Executive Summary: The episode argues that AI has pushed startups and venture capital into a peak-market phase: opportunity is enormous, but so are the incentives to fight over deal terms, strategy, and power. The hosts debate bottom-up AI TAM, the future of VC as an asset class, momentum versus moat, and how enterprise AI is improving retention. They also highlight Anthropic’s new Skills feature, Deal/Rippling scale, and how founders should adapt to a more competitive, higher-stakes market.

Main Topics: Peak-market chaos and changing startup behavior (Priority: 5/5): Jason opens by saying markets feel hot because people become more combative and irrational when lots of capital is circulating. He frames this as a peak-market phenomenon where founders, VCs, lawyers, and managers get chippy over non-essential issues. AI as a massive labor-and-software TAM (Priority: 5/5): The conversation shifts to a bottom-up model for estimating AI’s market size using working populations, SaaS spend, consumer AI usage, and labor replacement assumptions.

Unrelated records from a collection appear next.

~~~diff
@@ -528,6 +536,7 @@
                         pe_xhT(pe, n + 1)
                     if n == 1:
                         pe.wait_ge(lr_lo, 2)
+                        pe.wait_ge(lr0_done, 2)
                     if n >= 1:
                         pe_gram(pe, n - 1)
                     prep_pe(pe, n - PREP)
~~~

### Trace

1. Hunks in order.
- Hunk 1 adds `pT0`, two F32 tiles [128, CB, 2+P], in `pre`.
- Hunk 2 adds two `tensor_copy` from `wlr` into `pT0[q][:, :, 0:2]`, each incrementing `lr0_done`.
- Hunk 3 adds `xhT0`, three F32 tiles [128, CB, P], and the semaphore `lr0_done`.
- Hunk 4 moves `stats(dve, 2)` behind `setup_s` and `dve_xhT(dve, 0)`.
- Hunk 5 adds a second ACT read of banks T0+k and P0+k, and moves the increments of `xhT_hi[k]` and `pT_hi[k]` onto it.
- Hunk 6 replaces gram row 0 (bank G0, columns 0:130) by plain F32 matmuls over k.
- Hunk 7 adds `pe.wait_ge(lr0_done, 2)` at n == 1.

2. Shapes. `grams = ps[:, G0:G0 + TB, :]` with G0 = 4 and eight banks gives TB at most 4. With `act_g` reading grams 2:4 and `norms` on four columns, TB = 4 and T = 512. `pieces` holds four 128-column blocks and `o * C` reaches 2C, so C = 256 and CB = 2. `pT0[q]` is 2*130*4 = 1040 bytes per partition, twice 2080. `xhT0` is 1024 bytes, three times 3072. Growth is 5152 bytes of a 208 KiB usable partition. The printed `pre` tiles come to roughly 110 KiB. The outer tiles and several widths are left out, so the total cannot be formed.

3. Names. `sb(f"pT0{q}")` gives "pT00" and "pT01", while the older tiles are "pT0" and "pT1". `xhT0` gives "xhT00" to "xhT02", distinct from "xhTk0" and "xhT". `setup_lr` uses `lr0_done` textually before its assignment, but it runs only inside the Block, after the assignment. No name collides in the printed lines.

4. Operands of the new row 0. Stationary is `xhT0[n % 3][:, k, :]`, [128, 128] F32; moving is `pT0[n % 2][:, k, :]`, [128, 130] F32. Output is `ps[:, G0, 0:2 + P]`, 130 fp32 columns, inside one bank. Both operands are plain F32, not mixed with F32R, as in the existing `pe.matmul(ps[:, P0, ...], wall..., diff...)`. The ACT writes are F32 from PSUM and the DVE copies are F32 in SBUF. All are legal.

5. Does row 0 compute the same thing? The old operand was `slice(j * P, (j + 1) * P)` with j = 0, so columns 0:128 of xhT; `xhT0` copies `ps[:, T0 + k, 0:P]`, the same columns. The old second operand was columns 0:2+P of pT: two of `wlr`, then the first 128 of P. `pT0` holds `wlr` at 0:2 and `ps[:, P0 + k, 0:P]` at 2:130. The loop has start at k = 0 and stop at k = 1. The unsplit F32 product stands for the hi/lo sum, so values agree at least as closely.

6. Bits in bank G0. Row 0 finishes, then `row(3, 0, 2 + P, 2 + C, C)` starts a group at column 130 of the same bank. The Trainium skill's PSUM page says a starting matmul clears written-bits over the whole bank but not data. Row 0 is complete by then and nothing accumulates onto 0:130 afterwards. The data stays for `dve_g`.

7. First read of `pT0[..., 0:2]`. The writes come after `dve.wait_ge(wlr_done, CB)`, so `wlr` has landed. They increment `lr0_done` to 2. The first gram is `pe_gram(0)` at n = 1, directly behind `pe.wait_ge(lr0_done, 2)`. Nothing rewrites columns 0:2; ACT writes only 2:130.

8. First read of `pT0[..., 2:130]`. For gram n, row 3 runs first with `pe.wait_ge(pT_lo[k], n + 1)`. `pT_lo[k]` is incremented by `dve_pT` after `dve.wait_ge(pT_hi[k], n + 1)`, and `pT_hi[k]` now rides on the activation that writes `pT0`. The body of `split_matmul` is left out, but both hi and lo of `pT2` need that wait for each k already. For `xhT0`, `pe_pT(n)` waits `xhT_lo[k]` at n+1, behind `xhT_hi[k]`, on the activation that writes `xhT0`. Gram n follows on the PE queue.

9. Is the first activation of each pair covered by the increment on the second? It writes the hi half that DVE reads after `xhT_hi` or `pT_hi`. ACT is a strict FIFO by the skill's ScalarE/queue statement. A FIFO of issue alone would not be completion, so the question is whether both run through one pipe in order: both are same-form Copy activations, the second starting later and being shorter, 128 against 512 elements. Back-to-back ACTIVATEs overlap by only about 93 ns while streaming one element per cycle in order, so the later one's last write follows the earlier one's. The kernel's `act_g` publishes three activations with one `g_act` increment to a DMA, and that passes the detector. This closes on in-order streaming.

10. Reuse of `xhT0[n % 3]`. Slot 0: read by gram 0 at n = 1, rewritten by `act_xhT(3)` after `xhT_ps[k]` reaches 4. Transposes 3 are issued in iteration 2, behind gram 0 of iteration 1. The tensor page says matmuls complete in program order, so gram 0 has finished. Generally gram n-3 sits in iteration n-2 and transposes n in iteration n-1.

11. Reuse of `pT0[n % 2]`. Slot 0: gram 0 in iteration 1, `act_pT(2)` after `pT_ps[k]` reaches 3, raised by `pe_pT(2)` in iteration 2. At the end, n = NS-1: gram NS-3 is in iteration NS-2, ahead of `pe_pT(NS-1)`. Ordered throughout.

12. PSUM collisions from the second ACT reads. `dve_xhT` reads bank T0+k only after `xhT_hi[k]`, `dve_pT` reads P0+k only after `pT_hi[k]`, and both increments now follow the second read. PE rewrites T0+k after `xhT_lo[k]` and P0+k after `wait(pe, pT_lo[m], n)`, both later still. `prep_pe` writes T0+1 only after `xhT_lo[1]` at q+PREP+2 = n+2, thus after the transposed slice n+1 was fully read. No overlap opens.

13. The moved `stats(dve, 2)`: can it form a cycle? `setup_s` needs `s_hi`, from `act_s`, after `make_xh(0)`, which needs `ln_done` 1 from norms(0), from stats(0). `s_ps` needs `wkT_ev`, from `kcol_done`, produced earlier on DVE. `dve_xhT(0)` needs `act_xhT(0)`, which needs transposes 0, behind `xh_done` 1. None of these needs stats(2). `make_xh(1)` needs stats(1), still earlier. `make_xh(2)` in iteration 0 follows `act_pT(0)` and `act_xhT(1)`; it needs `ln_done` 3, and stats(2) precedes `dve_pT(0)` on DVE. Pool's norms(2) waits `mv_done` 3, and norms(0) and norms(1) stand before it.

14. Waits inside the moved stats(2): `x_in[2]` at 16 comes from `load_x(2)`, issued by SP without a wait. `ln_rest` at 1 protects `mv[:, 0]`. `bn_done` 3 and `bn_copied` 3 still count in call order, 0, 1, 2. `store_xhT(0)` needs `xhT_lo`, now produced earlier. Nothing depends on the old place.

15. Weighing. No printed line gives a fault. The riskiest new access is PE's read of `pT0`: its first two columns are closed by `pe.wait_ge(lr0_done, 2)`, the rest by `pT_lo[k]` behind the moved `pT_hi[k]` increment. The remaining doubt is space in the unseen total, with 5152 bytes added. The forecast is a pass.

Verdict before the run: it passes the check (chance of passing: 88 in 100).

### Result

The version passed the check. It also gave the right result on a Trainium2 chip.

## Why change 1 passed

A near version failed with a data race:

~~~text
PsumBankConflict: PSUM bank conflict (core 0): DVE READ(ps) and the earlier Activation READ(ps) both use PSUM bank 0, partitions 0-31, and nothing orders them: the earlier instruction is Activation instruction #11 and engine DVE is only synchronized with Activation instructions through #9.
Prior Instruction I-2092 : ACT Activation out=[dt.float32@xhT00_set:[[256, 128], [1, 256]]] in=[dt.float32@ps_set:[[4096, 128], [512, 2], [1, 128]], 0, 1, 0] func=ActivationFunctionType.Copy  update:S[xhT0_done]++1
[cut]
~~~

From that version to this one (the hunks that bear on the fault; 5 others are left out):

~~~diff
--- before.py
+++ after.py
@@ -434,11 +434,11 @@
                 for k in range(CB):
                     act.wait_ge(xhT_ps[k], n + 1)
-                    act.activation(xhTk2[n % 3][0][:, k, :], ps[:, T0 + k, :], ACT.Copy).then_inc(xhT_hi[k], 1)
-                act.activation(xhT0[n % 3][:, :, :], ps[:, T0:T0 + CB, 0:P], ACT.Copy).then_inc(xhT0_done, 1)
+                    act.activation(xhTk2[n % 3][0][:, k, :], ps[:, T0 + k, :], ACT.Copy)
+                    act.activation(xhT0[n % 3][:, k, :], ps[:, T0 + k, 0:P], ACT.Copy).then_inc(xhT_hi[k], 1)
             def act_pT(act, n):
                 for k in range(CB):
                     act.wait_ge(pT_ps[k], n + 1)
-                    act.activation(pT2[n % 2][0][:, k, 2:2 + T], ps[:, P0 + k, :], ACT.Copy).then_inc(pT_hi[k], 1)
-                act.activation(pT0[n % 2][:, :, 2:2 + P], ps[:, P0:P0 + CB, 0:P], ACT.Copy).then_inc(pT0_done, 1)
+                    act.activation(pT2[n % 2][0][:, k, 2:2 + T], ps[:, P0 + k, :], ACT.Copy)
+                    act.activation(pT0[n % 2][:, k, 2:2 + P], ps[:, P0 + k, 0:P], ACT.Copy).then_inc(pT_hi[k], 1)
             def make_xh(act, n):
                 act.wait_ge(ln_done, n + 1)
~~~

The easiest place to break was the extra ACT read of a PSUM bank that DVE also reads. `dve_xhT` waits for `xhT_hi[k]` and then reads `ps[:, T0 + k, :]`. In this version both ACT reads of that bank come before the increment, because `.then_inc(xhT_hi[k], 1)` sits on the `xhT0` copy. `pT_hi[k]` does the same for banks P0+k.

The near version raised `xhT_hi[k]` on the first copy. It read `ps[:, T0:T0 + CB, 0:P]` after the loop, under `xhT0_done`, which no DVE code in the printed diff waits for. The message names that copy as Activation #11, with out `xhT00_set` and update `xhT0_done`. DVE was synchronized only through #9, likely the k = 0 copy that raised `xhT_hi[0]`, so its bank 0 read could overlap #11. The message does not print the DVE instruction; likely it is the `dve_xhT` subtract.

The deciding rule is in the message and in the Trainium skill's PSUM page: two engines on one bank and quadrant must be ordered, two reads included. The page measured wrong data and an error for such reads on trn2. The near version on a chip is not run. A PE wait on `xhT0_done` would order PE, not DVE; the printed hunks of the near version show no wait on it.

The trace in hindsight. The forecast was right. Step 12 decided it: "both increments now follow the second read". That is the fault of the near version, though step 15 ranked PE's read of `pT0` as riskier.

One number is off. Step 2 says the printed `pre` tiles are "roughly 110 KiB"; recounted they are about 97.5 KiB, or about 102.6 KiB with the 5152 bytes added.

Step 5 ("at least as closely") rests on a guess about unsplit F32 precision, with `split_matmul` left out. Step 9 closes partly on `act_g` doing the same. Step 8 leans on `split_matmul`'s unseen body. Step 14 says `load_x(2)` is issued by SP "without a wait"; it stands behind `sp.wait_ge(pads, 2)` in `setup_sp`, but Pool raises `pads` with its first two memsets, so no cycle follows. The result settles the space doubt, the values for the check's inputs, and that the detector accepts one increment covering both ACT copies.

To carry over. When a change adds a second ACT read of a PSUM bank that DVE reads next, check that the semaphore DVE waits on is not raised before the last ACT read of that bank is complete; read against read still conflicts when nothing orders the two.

The conclusion is that AI could be a trillion-dollar-plus opportunity and may create multiple trillion-dollar companies. Deal, Rippling, and HR-tech scale (Priority: 4/5): They discuss Deal’s $300M raise, its reported $1.2B ARR, and compare it to Rippling. The host argues both are elite SaaS-era companies likely to expand into AI and possibly become global HR and employer-of-record platforms. Venture capital as an asset class (Priority: 5/5): A clip from Sequoia’s Roelof Botha sparks a debate about whether VC really behaves like a true asset class. The hosts discuss power-law math, dilution, entry price, fund size, and why many VC firms may underperform public-market indexes. Momentum vs. moat in AI startups (Priority: 4/5): The show examines whether fast growth itself can serve as a moat. The hosts weigh contrasting views from Brian Kim, Liz Wessel, and Nikunj Kothari, then conclude that momentum can matter now, especially in AI, though retention and long-term mission still matter. Anthropic Skills and AI workflow collaboration (Priority: 4/5): Anthropic’s new Skills feature is presented as a lightweight way to give models company-specific instructions, style guides, and policies. The hosts connect it to broader enterprise workflow and collaboration ideas, including document-level coordination and operational guardrails. Measurement, incentives, and performance management (Priority: 3/5): Jason describes using software to track work patterns and redesign bonuses around effort and impact rather than salary percentage. He argues AI and visibility tools can help managers reward high performers faster and run leaner teams.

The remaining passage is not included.